> [TASK BRIEF]
Starting at the first line of the entries below, output every line exactly, up to and including the line with "- In the tile".
━━━ DATASET ENTRIES ━━━
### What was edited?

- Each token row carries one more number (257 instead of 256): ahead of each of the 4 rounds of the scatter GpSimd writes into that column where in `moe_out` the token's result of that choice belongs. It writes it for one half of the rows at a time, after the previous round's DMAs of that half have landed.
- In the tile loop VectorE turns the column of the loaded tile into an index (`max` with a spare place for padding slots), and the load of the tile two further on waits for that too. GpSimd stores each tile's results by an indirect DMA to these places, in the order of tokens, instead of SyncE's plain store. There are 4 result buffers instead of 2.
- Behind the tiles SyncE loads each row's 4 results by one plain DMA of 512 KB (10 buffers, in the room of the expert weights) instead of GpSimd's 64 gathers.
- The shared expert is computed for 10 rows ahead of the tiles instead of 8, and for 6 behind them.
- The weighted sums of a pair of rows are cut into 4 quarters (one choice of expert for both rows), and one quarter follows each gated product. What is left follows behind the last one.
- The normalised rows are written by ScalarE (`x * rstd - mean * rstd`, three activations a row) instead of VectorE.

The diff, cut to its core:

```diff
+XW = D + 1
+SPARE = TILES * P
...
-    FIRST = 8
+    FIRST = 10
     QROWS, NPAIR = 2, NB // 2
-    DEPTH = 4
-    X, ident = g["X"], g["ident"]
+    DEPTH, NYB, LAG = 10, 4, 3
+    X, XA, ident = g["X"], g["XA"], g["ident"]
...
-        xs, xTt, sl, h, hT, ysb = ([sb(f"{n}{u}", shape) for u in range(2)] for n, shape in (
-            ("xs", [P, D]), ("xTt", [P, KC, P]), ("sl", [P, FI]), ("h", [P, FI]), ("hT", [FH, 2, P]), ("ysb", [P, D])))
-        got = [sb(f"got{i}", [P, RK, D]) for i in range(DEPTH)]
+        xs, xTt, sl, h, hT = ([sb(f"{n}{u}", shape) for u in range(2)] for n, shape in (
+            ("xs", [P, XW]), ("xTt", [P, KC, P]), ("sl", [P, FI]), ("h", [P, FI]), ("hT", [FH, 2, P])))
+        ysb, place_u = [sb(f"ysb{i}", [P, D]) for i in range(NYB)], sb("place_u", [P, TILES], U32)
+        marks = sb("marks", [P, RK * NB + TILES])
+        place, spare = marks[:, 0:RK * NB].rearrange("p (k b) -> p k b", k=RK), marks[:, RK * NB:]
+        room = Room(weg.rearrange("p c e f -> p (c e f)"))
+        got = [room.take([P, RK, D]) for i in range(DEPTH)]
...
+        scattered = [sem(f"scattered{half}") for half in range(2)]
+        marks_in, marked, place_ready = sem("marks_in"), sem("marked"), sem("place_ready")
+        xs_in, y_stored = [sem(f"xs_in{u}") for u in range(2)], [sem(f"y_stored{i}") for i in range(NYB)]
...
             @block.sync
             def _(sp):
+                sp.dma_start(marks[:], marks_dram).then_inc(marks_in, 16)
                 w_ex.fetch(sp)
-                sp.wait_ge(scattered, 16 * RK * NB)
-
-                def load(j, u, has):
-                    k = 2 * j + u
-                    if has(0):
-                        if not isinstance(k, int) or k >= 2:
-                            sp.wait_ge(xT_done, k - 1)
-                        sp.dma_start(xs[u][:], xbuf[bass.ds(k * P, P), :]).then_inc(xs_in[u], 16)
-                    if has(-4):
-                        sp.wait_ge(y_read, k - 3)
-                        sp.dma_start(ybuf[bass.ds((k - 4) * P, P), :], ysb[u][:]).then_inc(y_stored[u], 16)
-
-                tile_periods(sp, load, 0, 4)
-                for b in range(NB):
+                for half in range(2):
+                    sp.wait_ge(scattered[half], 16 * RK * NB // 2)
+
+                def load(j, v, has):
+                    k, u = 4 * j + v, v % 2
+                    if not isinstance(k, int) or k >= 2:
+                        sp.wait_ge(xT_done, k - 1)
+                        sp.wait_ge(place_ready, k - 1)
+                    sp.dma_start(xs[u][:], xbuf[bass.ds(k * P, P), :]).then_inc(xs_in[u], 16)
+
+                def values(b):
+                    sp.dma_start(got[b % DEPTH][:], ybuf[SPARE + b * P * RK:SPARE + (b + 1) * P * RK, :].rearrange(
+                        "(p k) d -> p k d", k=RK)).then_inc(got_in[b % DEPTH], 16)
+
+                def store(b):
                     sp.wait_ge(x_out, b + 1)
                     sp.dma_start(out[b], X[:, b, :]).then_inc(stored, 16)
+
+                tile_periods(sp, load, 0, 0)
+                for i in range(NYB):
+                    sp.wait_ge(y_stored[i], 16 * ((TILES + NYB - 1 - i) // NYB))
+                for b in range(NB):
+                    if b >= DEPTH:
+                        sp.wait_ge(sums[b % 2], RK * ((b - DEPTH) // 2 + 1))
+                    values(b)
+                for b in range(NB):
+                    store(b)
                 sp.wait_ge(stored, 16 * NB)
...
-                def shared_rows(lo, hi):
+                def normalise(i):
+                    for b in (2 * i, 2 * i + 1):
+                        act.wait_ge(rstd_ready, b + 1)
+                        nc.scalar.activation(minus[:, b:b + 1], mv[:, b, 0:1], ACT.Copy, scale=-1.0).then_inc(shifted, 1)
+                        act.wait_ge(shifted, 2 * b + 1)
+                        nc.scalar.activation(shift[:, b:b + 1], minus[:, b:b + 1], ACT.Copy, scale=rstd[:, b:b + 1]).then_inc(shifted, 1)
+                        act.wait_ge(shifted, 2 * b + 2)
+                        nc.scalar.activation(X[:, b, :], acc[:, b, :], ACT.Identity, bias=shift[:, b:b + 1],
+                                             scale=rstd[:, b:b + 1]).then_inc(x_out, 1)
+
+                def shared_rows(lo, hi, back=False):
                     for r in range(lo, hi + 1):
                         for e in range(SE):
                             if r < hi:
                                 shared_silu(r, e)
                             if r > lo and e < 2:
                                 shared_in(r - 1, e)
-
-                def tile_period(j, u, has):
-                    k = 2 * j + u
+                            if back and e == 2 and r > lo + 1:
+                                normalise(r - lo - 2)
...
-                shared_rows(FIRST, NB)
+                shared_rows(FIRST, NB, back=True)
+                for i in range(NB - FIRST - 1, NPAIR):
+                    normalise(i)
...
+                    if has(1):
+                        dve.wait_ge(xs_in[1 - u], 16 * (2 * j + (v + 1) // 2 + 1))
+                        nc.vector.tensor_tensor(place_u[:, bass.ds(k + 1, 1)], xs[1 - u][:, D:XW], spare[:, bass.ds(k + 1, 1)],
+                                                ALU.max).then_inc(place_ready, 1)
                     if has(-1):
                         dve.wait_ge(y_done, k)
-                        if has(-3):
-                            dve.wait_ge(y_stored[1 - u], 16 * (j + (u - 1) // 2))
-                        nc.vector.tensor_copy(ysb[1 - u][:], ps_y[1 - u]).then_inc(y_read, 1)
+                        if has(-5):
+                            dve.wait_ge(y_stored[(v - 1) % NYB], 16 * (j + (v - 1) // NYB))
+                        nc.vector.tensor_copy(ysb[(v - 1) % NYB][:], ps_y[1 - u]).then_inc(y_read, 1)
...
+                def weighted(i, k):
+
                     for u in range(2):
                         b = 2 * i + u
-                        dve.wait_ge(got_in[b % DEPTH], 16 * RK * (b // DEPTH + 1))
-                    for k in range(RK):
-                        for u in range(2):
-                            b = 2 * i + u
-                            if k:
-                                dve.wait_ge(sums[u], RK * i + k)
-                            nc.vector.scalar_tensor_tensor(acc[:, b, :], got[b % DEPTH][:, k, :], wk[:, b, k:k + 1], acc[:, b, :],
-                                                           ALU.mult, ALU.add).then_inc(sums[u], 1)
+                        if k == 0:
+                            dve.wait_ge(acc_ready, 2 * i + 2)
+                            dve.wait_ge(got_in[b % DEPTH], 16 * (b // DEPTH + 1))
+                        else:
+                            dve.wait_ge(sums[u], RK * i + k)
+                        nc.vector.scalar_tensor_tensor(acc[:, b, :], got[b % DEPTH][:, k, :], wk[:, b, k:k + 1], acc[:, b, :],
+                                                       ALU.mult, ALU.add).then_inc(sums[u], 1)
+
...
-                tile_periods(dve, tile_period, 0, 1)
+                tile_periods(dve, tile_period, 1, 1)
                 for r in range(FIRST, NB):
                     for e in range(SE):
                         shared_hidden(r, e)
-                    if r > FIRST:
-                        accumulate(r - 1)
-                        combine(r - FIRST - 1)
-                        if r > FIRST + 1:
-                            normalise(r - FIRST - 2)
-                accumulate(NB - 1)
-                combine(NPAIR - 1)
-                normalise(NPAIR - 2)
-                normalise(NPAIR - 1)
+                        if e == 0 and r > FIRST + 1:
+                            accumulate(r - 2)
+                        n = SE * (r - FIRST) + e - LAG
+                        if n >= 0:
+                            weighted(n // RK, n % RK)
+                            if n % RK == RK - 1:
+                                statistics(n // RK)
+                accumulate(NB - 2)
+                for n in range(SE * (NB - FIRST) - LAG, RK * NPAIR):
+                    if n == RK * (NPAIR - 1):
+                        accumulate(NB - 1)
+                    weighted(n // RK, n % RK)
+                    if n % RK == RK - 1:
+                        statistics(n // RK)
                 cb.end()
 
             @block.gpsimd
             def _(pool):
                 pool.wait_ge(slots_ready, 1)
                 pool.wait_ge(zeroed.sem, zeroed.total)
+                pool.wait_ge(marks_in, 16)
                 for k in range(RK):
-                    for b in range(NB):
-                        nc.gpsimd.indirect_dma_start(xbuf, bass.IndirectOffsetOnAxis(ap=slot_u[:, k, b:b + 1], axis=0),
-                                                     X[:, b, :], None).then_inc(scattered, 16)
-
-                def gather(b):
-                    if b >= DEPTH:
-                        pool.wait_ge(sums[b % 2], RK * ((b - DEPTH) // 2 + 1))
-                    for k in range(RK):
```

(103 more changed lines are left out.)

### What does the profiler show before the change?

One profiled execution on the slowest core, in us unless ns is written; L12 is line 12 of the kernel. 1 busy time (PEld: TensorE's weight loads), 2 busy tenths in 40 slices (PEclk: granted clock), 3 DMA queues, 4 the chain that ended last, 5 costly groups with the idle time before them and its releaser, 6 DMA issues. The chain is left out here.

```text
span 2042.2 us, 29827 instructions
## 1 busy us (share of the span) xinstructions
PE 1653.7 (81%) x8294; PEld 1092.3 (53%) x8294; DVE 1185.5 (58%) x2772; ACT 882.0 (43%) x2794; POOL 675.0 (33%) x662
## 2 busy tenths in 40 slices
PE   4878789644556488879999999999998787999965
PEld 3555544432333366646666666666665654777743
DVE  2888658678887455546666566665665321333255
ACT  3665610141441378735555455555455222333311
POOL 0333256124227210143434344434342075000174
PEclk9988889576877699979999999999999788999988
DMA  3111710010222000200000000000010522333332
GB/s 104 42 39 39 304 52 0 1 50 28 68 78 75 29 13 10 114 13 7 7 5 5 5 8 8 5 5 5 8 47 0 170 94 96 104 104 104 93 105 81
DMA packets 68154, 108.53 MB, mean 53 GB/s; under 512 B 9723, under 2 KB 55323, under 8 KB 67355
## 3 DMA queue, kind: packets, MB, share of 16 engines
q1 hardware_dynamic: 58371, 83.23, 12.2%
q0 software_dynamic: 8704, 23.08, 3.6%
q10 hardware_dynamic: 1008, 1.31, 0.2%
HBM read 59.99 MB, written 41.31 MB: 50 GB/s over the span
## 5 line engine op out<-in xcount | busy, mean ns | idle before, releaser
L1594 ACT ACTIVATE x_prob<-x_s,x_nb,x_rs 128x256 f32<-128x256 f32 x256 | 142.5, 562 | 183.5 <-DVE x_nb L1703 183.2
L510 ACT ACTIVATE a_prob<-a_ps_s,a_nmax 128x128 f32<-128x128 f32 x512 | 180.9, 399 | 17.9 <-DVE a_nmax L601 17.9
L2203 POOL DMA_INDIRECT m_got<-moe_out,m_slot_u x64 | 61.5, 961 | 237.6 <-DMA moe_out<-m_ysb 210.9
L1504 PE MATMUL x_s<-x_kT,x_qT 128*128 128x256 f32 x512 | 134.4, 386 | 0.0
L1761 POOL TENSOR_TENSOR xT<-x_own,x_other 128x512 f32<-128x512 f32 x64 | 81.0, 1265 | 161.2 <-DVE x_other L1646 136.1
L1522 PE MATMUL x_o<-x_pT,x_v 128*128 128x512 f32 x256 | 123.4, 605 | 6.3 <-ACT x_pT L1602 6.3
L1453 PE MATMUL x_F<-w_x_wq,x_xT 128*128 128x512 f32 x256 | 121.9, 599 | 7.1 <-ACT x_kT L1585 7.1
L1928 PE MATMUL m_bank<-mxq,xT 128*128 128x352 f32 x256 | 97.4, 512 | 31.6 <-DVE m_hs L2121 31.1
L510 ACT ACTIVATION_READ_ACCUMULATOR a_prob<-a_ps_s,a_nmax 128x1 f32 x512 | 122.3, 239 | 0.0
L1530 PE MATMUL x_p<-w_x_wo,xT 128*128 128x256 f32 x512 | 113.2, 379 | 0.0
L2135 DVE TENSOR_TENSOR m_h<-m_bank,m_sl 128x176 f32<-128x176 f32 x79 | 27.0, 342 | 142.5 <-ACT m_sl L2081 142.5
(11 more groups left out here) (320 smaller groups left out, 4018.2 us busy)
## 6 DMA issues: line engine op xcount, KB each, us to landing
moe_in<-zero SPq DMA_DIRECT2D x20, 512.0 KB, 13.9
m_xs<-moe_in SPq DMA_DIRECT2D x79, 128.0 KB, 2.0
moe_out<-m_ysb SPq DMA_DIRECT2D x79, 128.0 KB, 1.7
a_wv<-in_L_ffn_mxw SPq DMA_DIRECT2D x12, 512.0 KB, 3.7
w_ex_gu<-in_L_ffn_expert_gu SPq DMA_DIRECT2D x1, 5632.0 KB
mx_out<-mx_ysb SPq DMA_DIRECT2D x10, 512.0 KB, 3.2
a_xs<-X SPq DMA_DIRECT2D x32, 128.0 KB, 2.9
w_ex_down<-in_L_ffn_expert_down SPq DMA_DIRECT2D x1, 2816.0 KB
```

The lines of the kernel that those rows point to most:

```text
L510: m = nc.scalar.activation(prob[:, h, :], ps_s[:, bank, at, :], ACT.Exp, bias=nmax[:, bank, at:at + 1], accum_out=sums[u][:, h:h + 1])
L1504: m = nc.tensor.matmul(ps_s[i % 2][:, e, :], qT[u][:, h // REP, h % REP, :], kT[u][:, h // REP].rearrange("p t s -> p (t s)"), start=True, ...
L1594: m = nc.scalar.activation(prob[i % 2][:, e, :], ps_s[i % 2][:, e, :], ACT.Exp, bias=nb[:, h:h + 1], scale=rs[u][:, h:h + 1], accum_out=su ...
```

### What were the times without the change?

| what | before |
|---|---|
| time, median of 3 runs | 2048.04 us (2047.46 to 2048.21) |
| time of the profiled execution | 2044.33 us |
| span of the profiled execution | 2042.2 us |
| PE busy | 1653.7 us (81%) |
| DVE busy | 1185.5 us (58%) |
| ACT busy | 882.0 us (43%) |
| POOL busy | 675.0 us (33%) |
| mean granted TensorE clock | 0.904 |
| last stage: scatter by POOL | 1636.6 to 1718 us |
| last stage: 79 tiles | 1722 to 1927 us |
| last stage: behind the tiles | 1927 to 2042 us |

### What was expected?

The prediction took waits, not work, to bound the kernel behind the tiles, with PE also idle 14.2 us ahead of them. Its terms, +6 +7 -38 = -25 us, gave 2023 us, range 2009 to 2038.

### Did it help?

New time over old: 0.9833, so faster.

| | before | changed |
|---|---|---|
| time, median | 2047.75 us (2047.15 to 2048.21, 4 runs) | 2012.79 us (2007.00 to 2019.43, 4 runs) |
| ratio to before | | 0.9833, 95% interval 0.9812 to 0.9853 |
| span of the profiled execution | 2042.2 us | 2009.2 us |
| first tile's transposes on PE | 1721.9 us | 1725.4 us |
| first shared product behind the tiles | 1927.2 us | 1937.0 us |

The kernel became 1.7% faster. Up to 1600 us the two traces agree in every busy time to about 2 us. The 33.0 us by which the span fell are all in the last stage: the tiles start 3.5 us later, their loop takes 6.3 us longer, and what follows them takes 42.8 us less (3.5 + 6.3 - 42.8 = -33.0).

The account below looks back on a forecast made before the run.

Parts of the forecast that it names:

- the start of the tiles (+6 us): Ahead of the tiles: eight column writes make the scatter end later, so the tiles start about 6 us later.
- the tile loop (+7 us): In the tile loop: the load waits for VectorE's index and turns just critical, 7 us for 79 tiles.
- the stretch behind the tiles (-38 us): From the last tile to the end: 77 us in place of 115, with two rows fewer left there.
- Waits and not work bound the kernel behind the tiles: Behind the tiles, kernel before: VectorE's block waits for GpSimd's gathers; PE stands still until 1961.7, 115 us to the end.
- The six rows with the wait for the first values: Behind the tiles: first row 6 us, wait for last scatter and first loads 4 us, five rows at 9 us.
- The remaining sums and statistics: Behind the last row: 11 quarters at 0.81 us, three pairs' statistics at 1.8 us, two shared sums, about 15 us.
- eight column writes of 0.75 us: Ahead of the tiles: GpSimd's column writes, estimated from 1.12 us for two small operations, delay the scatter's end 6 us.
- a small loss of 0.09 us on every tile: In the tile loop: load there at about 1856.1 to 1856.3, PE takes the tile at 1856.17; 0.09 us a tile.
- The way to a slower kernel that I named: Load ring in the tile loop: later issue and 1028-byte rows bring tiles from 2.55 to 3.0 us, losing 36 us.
━━━
> [ANSWER BOX]
### What was edited?

- Each token row carries one more number (257 instead of 256): ahead of each of the 4 rounds of the scatter GpSimd writes into that column where in `moe_out` the token's result of that choice belongs. It writes it for one half of the rows at a time, after the previous round's DMAs of that half have landed.
- In the tile loop VectorE turns the column of the loaded tile into an index (`max` with a spare place for padding slots), and the load of the tile two further on waits for that too. GpSimd stores each tile's results by an indirect DMA to these places, in the order of tokens, instead of SyncE's plain store. There are 4 result buffers instead of 2.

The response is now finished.